Interest rate caps should be repealed because they curtail economic growth, Investment Management company, Cytonn, has said prior to a meeting by the Monetary Policy Meeting (MPC) by the Central Bank on October 24th.

The company is among the latest stakeholders, including, the International Monetary Fund, Parliament, Kenya Bankers Association (KBA) and Treasury to add their voice to the issue of capping interest rates after President Uhuru Kenyatta last week refused to assent to to the Banking (Amendment) Bill of 2019, with the section under contention being 33b, which seeks to cap lending rates.
The Bill seeks to remove the interest rate cap of four points above the current interest rate of nine percent of the Central Bank Rate (CBR), in a letter to Parliament.

The President explained that assenting to the Bill would hurt the economy.

 

The legislation was repealed last March because the High Court found it to be contrary to the interests of Small and Medium Enterprises (SME’s), known as as it lessened their ability to access credit.

Regulators such as the Central Bank of Kenya have found that lenders who are unregulated have gone contrary to the Banking (Amendment) Act, and instead charge higher interest rates, much to the disadvantage of borrowers, while commercial banks fear lending to them because of the risk of high defaultment.

Parliament has been given a duration of a year to amend the Bill such that it reflects the interest of all stakeholders, after which two thirds of the House members will be able to pass the Bill.

The KBA has also said that if removed, the rate cap law would not have an adverse on borrowers who had taken out loans prior to the change.

But has it always been smooth sailing for interest rates in Kenya? Have there been hitches along the way?

” Back in 2011 and 2001, attempts were made by Parliament to pass legislation of interest rates but they did not follow through,” states the International Monetary Fund.

Stakeholders like the Central Bank of Kenya and National Treasury also expressed their hesitancy with the law when it was given the go-ahead three years ago. So did the President when he did pass his assent to the proposed rate cap law in 2016, arguing that it could encourage informal banks, ” states a 2019 report by the Interantional Monetary Fund titled “Do Interest Rates Control Work?”

The report further observes that: ” While lending to corporates and domestic borrowers continued after introduction of the rate cap law, loans to the SME sector declined by about ten percent. A year after the rate cap law was introduced in 2016, the credit by small banks which rely on lending to SME’s declined by five percent, while lending to the public sector increased by 25 percent as focus shifted from the private sector after the rate cap law was introduced until October 2017.”

The Kenya Bankers Association notes that about the time that the interest rate cap law was being introduced in 2016, the overall share of loans to SME’s was about 18 percent, though higher than that of larger banks.

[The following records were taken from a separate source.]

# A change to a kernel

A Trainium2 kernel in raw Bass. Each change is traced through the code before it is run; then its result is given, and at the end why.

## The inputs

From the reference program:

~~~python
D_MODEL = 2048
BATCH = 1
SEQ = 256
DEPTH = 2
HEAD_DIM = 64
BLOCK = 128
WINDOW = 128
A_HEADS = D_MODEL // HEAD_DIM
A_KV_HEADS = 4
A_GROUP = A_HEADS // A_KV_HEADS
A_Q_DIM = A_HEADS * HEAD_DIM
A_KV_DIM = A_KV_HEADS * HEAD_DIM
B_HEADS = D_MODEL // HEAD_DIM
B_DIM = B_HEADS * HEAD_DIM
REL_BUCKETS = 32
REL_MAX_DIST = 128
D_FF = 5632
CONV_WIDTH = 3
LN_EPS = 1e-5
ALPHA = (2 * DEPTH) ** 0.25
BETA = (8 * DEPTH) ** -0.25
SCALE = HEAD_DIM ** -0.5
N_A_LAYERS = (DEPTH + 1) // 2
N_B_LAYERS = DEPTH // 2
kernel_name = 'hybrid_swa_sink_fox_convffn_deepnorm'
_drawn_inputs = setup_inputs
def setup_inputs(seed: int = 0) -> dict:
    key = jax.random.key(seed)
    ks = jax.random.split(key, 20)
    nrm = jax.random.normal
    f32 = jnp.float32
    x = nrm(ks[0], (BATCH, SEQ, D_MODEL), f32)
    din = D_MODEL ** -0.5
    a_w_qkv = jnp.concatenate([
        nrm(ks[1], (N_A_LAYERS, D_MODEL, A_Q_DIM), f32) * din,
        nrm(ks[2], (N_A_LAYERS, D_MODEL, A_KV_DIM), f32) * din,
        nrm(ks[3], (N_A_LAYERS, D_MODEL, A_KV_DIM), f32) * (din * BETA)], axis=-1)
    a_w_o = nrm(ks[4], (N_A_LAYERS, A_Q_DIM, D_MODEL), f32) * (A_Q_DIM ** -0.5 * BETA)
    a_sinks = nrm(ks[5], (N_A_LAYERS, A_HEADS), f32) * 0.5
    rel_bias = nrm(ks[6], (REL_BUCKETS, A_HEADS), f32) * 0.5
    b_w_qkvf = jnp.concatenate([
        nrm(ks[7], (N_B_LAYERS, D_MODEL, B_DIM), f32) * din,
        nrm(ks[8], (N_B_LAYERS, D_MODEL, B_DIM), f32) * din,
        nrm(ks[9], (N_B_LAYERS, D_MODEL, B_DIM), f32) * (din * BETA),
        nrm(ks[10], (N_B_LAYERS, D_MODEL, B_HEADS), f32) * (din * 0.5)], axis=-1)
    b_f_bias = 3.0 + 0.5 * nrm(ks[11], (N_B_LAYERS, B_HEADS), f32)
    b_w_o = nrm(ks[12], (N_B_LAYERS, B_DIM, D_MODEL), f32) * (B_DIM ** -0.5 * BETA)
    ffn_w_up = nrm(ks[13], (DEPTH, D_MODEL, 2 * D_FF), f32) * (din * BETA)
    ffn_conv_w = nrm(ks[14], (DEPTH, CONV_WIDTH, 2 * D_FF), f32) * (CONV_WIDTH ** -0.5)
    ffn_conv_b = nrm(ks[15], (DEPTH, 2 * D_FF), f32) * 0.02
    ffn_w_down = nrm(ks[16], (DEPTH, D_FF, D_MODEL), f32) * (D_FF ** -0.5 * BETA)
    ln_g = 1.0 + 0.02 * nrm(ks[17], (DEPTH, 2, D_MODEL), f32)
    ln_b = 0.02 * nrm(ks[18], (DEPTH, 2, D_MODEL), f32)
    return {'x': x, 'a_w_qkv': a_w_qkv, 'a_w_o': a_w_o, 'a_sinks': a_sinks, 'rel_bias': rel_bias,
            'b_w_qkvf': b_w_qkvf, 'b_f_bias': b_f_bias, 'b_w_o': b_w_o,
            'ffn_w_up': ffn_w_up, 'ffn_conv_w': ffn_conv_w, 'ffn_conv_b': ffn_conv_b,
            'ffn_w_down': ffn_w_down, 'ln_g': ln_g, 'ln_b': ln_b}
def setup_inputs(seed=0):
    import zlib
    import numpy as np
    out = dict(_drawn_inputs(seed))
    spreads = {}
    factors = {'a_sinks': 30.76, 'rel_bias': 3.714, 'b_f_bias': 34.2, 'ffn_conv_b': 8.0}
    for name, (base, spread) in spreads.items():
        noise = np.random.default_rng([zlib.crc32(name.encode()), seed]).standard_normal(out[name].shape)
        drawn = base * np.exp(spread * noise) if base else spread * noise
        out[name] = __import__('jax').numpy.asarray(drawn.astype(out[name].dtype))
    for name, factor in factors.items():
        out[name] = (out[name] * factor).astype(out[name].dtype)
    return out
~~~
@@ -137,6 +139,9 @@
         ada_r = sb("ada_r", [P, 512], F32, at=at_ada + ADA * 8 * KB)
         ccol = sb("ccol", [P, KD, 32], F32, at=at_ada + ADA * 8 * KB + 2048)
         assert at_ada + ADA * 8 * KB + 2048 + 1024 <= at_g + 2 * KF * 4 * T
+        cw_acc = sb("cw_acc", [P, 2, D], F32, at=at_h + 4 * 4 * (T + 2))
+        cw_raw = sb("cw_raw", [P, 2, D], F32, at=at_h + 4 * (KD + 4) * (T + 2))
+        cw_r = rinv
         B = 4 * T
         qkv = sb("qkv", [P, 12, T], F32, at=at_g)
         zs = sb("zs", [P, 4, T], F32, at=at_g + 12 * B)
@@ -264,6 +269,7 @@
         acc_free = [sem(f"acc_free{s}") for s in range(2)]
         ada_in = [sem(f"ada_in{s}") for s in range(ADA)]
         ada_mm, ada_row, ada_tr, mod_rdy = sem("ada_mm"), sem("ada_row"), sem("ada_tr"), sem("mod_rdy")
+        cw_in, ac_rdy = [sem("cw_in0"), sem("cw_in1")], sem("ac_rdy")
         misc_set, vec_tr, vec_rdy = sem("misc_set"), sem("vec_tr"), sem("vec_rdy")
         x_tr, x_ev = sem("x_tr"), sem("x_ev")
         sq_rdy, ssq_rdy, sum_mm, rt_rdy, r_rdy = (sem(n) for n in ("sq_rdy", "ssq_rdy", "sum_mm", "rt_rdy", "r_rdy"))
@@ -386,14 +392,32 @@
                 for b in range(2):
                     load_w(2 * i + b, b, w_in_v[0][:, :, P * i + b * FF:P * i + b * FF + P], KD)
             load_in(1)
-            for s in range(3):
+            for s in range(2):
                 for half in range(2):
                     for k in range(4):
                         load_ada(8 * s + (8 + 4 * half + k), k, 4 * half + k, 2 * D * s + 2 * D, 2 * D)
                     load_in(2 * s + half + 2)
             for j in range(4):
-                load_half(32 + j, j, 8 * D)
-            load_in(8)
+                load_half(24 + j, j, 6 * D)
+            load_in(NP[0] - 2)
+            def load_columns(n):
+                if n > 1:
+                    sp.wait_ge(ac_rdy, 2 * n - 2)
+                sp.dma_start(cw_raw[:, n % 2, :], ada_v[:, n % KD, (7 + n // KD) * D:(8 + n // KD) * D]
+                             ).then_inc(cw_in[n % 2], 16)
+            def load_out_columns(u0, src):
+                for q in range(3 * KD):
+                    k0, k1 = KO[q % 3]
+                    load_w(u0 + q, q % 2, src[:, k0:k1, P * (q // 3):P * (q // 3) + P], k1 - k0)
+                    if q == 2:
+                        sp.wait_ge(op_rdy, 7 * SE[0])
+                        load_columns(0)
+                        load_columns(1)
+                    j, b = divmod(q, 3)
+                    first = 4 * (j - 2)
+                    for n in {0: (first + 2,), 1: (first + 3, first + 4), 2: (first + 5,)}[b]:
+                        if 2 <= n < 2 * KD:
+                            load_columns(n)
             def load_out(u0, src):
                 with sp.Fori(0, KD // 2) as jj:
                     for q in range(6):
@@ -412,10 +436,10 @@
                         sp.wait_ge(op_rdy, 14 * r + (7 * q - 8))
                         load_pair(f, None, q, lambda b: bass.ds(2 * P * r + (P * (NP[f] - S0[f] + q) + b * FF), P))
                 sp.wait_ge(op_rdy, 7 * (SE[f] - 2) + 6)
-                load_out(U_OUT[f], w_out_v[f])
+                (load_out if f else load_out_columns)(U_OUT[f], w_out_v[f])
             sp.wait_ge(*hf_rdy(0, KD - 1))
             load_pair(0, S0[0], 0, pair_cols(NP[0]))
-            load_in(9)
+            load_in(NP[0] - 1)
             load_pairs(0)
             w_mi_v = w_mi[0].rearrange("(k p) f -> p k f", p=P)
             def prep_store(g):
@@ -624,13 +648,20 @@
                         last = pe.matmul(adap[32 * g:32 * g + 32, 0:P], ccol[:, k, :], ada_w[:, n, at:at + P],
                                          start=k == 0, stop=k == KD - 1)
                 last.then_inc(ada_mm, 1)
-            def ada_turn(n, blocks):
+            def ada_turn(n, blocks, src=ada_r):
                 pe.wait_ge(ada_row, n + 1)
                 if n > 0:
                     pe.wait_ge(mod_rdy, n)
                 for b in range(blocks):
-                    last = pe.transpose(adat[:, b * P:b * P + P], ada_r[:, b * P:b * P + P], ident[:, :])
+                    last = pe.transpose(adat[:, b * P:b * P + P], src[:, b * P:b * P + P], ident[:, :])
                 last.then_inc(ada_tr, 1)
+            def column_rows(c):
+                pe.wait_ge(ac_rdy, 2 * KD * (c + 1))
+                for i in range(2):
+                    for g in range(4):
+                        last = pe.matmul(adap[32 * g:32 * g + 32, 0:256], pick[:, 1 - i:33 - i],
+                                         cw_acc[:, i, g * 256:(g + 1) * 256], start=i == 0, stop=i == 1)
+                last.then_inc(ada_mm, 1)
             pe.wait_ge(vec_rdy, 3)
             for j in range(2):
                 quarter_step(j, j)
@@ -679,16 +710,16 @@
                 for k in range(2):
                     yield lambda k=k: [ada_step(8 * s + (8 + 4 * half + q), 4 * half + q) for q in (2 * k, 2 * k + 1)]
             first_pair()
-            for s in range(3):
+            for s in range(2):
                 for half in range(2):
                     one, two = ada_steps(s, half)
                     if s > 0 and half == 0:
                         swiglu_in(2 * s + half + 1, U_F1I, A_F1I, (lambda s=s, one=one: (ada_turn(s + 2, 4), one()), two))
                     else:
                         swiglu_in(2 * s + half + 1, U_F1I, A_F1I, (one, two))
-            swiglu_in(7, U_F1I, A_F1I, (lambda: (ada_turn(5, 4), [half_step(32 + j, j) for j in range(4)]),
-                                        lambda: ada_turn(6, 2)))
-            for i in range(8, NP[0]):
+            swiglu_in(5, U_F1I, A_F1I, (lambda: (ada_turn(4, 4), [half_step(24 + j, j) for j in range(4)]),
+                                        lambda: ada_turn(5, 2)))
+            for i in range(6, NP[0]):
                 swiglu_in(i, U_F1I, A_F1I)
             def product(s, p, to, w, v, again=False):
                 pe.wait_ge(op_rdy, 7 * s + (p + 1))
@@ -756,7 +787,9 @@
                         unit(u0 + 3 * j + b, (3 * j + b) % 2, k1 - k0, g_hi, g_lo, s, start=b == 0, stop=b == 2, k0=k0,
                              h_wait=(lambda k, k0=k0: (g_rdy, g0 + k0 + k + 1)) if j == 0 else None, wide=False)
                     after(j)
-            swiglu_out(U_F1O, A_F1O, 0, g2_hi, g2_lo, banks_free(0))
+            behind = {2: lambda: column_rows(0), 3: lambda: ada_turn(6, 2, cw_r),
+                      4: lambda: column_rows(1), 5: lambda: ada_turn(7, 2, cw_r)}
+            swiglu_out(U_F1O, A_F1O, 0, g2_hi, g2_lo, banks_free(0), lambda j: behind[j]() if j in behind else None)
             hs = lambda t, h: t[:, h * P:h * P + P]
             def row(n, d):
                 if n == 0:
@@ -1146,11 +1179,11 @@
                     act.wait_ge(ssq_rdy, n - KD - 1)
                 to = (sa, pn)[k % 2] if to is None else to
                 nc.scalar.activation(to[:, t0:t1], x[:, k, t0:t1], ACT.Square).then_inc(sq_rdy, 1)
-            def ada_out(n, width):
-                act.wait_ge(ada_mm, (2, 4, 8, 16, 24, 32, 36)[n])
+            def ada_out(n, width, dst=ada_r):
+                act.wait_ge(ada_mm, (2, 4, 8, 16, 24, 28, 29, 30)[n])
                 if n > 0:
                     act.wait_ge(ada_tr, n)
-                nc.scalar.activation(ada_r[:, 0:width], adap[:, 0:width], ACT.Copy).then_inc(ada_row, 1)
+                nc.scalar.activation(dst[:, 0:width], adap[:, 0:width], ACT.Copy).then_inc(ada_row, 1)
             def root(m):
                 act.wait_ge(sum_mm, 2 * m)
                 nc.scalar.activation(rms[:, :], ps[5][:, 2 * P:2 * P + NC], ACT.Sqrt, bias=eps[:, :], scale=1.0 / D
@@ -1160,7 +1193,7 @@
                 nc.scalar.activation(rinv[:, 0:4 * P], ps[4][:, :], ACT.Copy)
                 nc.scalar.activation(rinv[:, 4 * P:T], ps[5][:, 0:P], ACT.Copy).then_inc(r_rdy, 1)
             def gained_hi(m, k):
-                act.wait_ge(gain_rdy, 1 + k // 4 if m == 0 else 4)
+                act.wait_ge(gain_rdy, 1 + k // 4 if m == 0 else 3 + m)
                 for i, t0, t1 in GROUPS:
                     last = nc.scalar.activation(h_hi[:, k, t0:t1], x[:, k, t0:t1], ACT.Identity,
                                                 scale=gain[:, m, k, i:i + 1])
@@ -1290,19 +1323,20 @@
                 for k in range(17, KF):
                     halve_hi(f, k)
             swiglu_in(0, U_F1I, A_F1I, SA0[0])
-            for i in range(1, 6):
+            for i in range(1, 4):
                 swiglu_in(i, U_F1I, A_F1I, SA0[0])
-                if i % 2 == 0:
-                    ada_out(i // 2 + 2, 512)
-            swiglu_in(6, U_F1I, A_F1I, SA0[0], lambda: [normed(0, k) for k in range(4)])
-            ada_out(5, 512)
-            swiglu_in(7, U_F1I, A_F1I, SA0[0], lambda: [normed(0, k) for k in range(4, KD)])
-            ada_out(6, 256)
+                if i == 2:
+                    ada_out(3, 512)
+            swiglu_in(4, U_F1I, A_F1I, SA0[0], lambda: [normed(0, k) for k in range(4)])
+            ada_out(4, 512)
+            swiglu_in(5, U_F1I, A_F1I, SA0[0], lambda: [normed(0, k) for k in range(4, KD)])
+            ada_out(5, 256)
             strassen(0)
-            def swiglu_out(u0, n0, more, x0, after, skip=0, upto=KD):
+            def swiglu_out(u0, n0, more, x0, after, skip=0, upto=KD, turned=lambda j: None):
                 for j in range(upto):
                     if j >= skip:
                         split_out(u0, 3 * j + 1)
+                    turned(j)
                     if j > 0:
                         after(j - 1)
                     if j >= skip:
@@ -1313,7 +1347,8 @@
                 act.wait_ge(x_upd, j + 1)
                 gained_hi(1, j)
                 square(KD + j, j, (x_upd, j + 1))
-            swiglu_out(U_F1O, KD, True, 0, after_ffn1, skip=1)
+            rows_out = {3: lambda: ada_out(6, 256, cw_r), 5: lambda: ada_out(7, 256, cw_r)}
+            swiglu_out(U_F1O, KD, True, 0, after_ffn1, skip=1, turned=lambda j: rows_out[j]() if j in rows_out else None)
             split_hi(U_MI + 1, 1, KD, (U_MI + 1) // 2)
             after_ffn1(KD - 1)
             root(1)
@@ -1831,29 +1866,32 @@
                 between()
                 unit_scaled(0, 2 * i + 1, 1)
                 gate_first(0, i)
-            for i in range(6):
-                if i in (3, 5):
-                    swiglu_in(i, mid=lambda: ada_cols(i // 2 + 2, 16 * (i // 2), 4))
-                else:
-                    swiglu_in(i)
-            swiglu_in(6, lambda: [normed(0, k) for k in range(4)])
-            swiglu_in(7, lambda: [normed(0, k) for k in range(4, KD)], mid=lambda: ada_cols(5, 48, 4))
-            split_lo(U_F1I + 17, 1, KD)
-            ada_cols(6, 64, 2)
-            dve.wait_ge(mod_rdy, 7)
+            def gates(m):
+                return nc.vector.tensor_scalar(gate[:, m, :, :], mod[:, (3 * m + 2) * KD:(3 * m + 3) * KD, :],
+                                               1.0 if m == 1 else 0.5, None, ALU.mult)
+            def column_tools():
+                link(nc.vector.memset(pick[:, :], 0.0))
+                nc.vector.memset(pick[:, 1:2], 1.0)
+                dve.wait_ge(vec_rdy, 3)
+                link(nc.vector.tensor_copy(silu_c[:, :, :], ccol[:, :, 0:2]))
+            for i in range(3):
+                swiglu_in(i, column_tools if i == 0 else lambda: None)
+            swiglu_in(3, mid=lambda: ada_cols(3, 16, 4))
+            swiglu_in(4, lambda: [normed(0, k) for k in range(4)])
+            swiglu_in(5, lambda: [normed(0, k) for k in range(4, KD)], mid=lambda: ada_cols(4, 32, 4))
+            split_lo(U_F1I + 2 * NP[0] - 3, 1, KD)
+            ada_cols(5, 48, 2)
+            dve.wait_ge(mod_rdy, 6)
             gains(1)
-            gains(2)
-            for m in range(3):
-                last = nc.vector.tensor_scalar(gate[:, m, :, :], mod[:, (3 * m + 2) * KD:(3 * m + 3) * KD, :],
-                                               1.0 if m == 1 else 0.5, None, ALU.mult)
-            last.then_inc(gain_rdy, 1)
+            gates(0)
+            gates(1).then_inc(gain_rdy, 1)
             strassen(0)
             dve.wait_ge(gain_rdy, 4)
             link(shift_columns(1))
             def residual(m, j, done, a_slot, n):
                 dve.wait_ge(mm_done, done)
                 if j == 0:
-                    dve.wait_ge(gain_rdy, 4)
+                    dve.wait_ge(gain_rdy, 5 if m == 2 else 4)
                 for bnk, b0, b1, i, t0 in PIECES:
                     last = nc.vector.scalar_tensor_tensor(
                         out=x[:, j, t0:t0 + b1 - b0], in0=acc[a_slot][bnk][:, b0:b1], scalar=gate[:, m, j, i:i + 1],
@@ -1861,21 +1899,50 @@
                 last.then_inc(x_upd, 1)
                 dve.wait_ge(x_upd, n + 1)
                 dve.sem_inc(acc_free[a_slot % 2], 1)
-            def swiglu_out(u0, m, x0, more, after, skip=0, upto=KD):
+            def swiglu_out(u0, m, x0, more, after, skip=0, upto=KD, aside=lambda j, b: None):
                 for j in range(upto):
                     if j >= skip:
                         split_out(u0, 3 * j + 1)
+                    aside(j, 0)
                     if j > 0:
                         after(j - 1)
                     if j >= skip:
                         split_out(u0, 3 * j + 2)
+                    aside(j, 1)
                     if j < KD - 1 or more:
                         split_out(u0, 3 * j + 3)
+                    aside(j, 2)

But compared to larger banks, smaller banks lent more to the SME sector , known as “risky borrowers” at 40 percent, as compared to larger banks, whose loan portfolio to the sector was 18 percent.

In 2015, the President had assented to the Banking (Amendment) Act, which sought to cap interest rates at 4 percent above the then lending rate of 10 percent of the Central Bank Rate (CBR).
This was so that commercial banks could be able to lend to businesses, which though had a great impact to the economy, contributing Kshs 3,371 billion according to a recent study by Deloitte titled “Global Family Business Survey” published in 2019, but are unable to access credit from commercial banks.
“The consequence is that such businesses are likely to close down after the second or third year of operations, ” further observes a 2016 study by the Kenya National Bureau of Statistics (KNBS).
But capping interest rates, Cytonn further states, was because commercial banks were recording high profits, standing at 25.4 percent above the five year sub-Saharan African average of 15.4 percent, as of 2016.
Even after the introduction of the Banking (Amendment) Act in 2015, Cytonn says, the equities of banks dropped within a two day duration.
Furthermore, whereas the Banking (Amendment) Act was meant to enable credit to small businesses within a 4 percent margin, it had the opposite effect of doing so, Cytonn says.
” Our view has always been that the interest rate cap regime would have an adverse effect on the economy and also to Kenyans, and as popular as they are, they needed to be repealed,” says Cytonn.
The company goes as far as comparing the interest rate law to the separation of Britain from the European Union trading bloc, known as Brexit. Britain is set to leave the EU by October 31st following the referendum that would allow it to do so three years ago.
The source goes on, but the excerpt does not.